Suffice to say, most of the funds have at least a few multi baggers and thus on an overall fund level, most of the VC funds have met their internal rate of return targets and sent back cheques to the fund’s investors. But things weren’t this great until 2018, when a bunch of VC funds had to sell off portfolio companies to other funds and exit those investments or write down investments from their vintage funds.
In late 2018, New Quest Capital Partners, the Hong Kong-based secondary specialist, had acquired the India portfolio of US-based New Enterprises Associates (NEA). And the NEA team moved on to launch a new fund. Two years prior to that, in May 2016, Draper Fisher Jurvetson sold a bunch of its India portfolio to New Quest Capital Partners for a discounted valuation; the numbers were not made public. Thus the ability of early-stage VC funds to return capital allows them the window to raise further capital for their new funds.
As tech-enabled companies hit the capital markets, Soni of EY adds that successful listings of VC-backed companies which are not profitable is a paradigm shift in the Indian markets. While lot of people did not understand the dynamics earlier and only focused on profitability, they are now open to these ideas. “Domestic mutual funds, insurance companies and family offices are now participating in these listings as they understand that the metrics are different and these companies need capital to corner market share before delving into profitability.”

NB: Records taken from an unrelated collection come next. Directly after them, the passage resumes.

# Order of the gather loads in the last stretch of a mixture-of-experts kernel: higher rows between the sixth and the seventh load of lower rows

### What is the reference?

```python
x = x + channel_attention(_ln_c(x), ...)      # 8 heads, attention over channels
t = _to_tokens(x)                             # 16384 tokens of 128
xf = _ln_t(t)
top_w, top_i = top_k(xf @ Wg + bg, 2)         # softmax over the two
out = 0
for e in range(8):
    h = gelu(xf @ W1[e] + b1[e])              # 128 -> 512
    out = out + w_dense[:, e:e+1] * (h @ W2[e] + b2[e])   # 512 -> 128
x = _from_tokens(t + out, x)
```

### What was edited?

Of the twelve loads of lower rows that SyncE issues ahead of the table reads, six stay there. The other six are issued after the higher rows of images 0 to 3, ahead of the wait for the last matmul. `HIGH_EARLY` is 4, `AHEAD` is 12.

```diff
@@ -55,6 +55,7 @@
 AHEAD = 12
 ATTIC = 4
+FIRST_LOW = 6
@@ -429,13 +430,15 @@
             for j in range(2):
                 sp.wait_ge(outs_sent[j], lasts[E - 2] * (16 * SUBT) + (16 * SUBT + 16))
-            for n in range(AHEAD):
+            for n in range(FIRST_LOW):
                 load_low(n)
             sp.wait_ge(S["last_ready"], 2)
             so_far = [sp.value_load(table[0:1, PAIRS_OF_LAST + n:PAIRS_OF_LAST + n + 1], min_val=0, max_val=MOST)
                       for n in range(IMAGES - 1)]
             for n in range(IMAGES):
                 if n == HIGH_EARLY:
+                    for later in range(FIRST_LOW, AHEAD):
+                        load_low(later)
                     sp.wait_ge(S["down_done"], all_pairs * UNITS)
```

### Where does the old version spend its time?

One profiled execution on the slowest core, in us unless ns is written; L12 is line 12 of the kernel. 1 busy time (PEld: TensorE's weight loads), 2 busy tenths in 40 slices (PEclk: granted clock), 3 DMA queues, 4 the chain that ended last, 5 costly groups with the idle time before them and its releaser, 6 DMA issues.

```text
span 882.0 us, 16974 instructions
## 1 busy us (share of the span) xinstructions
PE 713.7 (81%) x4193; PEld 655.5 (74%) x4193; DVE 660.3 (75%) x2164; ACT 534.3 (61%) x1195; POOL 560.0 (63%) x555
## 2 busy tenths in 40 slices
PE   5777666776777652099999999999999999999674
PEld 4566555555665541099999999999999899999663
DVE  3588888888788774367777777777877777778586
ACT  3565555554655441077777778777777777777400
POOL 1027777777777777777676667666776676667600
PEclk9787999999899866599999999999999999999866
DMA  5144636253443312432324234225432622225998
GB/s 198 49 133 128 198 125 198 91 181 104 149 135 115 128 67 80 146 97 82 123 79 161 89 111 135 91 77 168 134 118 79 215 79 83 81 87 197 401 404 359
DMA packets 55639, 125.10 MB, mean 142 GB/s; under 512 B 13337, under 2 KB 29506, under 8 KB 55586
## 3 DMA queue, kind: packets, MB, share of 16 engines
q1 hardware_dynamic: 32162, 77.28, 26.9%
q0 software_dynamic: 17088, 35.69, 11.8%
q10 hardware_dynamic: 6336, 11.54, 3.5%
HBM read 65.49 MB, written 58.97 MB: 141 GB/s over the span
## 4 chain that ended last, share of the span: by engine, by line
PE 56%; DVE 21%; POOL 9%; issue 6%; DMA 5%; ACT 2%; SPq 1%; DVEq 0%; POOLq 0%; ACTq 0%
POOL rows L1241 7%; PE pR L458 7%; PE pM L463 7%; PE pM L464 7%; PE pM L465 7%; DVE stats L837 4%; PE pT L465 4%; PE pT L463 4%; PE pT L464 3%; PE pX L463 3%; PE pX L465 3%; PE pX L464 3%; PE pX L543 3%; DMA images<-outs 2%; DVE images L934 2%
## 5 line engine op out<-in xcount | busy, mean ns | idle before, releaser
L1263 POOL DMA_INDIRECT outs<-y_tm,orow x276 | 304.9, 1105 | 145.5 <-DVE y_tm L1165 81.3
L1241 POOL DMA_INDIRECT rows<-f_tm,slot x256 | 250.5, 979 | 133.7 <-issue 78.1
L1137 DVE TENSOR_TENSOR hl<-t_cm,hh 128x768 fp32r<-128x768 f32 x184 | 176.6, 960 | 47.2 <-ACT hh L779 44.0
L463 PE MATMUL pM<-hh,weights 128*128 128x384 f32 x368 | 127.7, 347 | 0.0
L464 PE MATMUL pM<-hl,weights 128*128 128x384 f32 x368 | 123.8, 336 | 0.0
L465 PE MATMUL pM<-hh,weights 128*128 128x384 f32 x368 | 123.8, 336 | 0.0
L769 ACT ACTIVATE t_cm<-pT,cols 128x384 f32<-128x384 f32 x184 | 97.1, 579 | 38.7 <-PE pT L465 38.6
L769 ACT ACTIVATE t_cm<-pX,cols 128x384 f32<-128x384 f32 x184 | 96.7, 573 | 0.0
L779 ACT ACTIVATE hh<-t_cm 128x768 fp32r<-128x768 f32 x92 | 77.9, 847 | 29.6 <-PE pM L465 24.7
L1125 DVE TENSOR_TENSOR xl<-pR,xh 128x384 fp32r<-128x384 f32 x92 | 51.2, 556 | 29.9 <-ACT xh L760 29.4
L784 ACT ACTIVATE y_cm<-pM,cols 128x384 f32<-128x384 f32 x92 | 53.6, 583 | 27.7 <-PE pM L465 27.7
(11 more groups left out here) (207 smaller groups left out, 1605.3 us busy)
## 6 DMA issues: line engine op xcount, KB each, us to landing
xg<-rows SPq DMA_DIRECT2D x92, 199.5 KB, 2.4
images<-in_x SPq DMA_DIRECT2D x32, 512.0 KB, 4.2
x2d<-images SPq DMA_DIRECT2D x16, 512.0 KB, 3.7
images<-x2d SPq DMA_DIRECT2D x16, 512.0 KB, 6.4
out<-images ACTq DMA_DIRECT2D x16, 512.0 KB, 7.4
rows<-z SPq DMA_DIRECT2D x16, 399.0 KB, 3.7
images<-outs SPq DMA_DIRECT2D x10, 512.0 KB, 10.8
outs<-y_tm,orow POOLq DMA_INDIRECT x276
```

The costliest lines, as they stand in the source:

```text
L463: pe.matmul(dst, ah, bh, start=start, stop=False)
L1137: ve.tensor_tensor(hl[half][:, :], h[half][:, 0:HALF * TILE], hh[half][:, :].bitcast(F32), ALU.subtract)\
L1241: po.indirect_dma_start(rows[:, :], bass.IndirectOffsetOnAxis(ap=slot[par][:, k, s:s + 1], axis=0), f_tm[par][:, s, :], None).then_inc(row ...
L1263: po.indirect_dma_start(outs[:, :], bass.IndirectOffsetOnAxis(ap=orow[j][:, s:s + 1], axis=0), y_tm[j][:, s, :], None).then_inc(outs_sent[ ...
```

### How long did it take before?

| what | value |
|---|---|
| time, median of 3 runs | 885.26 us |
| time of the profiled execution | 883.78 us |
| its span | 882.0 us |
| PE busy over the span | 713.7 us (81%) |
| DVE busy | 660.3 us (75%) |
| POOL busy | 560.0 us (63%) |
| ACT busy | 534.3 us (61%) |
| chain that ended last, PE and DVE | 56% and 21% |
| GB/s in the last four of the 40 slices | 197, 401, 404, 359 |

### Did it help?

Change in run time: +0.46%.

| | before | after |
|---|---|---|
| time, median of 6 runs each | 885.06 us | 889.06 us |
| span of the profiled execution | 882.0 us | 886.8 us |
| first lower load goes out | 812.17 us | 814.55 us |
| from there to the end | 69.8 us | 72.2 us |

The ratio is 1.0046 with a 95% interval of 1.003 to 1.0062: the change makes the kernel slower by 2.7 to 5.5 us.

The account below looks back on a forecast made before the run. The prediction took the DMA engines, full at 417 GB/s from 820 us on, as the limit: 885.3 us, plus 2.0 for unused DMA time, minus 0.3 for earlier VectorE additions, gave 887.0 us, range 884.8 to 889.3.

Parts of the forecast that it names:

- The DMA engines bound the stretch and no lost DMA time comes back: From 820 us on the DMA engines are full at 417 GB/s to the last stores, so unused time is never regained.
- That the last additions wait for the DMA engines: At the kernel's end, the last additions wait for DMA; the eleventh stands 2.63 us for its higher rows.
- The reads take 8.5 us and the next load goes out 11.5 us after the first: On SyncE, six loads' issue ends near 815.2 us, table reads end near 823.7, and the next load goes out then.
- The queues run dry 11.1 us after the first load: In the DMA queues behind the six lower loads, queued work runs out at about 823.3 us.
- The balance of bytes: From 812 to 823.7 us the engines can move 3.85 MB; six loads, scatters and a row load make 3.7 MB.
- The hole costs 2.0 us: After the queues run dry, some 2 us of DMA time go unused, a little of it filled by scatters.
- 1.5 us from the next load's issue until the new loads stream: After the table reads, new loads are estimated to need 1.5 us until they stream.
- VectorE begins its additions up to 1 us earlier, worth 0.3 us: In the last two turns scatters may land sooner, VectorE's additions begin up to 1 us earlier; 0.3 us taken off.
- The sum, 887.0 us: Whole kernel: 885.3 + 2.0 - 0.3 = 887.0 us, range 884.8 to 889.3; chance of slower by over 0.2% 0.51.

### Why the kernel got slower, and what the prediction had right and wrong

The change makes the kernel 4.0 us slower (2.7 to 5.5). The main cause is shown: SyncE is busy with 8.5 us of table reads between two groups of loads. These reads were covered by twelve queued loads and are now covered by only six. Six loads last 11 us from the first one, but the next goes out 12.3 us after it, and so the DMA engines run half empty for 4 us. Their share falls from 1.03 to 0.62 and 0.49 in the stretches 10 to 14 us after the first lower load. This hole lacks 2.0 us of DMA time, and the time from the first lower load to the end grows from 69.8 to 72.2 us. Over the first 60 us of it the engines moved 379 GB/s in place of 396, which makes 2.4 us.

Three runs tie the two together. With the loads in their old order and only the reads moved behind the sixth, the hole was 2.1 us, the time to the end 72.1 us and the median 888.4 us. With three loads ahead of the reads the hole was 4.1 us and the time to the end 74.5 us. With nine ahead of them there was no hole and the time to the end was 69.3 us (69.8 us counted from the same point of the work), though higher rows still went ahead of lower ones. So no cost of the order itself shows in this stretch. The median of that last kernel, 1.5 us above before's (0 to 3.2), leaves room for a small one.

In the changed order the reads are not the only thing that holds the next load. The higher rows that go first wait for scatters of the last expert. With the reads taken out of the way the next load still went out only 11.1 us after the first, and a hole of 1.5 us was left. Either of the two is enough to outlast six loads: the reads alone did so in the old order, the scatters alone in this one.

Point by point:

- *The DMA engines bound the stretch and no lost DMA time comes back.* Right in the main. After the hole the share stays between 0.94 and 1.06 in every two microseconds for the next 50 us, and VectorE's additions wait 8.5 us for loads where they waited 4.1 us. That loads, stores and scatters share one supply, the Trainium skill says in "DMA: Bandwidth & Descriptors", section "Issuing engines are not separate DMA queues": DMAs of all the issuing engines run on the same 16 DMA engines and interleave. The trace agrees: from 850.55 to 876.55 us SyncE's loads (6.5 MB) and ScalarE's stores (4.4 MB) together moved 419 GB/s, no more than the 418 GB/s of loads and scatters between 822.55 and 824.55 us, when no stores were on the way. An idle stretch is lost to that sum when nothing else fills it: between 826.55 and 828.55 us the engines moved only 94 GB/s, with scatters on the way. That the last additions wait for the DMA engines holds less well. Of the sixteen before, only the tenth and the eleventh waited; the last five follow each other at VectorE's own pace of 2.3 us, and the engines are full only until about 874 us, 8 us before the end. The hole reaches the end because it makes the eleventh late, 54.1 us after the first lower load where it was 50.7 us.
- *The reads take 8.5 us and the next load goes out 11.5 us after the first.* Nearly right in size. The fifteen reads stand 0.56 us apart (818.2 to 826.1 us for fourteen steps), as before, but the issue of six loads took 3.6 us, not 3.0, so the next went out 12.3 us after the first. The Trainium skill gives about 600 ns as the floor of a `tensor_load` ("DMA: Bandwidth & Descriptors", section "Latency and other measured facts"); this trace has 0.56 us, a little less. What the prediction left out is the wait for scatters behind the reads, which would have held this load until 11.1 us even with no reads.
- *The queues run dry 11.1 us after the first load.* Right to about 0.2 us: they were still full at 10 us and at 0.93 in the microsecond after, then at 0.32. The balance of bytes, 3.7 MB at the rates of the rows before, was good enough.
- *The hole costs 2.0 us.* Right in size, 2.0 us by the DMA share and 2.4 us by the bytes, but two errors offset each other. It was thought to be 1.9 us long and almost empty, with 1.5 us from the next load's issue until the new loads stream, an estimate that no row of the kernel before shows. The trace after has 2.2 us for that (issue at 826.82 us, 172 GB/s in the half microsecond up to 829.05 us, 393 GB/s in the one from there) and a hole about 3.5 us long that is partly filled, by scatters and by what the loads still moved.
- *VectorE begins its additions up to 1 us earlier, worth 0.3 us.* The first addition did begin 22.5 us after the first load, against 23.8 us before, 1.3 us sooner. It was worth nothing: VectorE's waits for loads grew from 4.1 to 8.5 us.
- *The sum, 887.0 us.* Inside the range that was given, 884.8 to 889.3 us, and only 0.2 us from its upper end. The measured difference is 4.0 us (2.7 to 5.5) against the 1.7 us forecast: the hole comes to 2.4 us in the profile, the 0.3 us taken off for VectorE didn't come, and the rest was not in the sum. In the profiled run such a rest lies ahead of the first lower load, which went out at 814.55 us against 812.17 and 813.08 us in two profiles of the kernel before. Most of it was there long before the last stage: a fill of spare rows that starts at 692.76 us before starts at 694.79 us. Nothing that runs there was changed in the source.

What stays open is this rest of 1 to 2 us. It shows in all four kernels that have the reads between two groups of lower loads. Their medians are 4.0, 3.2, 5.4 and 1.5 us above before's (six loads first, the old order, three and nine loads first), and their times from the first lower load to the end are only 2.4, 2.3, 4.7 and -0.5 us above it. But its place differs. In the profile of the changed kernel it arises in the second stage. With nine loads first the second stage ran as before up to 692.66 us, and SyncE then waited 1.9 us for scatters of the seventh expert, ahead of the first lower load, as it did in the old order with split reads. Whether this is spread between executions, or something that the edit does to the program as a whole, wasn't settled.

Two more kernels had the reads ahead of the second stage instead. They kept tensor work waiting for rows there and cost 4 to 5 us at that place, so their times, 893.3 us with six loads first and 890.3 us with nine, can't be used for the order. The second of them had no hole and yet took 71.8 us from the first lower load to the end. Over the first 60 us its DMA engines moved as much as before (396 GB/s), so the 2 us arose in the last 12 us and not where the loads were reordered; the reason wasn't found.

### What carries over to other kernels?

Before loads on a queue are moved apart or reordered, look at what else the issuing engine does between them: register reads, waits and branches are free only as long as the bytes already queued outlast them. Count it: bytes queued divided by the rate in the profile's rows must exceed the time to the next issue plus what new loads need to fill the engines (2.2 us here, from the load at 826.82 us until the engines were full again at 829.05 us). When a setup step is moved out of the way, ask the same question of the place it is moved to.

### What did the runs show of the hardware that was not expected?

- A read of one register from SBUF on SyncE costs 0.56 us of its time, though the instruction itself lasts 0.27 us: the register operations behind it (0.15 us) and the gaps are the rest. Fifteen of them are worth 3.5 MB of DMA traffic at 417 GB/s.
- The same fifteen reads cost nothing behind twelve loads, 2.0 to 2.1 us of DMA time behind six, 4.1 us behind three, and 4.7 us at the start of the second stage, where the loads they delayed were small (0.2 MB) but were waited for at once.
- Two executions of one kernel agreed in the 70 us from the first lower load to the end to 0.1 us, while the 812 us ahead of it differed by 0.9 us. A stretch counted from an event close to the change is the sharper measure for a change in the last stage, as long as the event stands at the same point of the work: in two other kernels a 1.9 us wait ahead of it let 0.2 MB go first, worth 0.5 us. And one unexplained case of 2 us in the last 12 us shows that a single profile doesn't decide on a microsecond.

Until September end, PE and VC funds have exited $2.6 billion through exits via IPO. Blackstone exited Rs5,250 crore from Sona BLW Precision Forgings, Temasek and Highdell, and others exited CarTrade Tech for Rs2,999 crore. General Atlantic exited Krishna Institute of National Sciences for Rs1,320 crore. As part of the largest IPO in the country, One97 Communications, which owns Paytm
, raised Rs18,300 crore from its IPO while Rs8,300 crore was fresh issuance. Existing investors like Alibaba’s Ant Group
, SoftBank and others have offloaded shares worth Rs10,000 crore through offer for sale.

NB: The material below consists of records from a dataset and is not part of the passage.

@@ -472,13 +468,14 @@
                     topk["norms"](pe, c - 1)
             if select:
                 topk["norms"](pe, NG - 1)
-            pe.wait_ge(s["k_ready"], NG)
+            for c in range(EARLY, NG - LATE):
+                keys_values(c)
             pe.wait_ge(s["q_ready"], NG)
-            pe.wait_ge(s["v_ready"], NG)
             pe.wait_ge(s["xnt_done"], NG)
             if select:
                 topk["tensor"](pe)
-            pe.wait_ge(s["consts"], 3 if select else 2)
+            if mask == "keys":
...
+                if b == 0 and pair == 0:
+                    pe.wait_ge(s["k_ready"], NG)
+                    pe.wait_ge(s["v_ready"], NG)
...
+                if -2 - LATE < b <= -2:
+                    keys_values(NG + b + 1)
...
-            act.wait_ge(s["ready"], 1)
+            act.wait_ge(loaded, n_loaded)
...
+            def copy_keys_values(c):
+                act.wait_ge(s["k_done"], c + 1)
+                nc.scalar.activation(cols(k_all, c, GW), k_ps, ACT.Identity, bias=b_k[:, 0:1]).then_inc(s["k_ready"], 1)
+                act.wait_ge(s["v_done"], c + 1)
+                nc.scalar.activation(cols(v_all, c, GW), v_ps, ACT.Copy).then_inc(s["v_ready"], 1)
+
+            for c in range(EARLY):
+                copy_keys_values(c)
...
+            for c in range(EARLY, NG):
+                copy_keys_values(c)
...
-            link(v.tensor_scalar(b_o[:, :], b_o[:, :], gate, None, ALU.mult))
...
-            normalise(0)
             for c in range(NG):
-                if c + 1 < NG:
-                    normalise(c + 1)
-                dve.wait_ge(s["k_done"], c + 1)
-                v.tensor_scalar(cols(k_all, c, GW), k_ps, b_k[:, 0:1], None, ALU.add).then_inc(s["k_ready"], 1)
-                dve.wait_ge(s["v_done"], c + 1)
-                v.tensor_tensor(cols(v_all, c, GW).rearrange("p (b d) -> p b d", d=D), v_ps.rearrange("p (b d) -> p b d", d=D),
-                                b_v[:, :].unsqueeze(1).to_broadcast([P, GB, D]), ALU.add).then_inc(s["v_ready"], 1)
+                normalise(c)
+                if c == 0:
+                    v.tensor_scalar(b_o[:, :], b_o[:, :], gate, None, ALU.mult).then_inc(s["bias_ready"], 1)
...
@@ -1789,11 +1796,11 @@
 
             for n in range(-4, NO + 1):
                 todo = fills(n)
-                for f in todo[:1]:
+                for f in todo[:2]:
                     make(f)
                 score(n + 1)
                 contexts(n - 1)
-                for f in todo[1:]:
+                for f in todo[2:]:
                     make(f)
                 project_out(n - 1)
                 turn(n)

But in the midst of all the IPO frenzy
and easy exits by large institutional investors, the markets regulator, Securities and Exchange Board of India (Sebi), has now proposed to tweak rules governing these IPOs to bring more accountability.
As most of these tech-enabled companies are yet to become profitable and retail investors are lapping up such issuances, Sebi on November 16 put out a consultation paper on review of certain aspects of the public issue framework.

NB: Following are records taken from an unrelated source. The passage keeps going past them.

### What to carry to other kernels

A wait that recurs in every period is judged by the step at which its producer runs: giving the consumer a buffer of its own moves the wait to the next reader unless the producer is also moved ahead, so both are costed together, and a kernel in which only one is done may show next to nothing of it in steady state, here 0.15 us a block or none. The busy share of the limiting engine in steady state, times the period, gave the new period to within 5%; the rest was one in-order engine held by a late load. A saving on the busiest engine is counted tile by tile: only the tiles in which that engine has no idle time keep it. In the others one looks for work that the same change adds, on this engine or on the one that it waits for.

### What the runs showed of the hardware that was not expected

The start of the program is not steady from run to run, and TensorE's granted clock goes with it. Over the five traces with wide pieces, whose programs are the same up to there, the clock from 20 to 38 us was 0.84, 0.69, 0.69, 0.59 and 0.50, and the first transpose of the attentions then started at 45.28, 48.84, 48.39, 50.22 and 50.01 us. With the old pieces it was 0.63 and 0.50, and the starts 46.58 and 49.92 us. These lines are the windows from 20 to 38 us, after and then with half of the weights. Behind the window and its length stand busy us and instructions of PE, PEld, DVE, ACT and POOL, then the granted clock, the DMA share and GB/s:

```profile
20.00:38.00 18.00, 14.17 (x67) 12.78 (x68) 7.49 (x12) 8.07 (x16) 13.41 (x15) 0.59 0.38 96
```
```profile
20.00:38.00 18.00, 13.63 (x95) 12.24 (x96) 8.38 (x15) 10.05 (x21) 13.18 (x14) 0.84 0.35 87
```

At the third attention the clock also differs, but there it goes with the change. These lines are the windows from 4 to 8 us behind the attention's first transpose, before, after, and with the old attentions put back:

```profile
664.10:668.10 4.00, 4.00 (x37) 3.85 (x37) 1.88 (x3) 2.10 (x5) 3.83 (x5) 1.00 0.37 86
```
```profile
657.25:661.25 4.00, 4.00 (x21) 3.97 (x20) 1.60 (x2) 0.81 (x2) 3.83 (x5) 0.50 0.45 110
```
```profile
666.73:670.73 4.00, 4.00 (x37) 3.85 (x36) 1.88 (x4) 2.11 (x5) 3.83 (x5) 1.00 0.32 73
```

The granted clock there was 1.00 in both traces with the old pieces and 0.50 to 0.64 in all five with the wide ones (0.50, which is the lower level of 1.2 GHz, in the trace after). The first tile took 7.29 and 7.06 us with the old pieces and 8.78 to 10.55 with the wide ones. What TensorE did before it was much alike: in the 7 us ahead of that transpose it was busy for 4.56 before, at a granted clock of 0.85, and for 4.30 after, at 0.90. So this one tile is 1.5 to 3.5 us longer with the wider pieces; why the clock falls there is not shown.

When it comes to exit through IPOs, it has proposed that companies where there are no identifiable promoters, divestment of stake by shareholders holding over 20 percent be capped at say 50 percent of their pre-issue holding. Further, for such significant shareholders who are selling through offer for sale in IPO, their remaining post issue shareholding can be locked-in for a period of six months from the date of allotment in IPO
. It has also proposed to increase the lock-in period for anchor investors from 30 days to 90 days.
One of the key points of the proposal also includes clear identification of use case of proceeds under ‘funding of inorganic growth initiatives’ objective. Companies are currently raising capital without clearly identifying the target acquisition or specific investments proposed to be deployed out of issue proceeds, at the time of filing the offer document. According to Sebi, raising funds for unidentified acquisition leads to some amount of ambiguity and thus it has proposed to prescribe a combined limit of up to 35 percent of the fresh issue size for deployment on such objects of inorganic growth activities.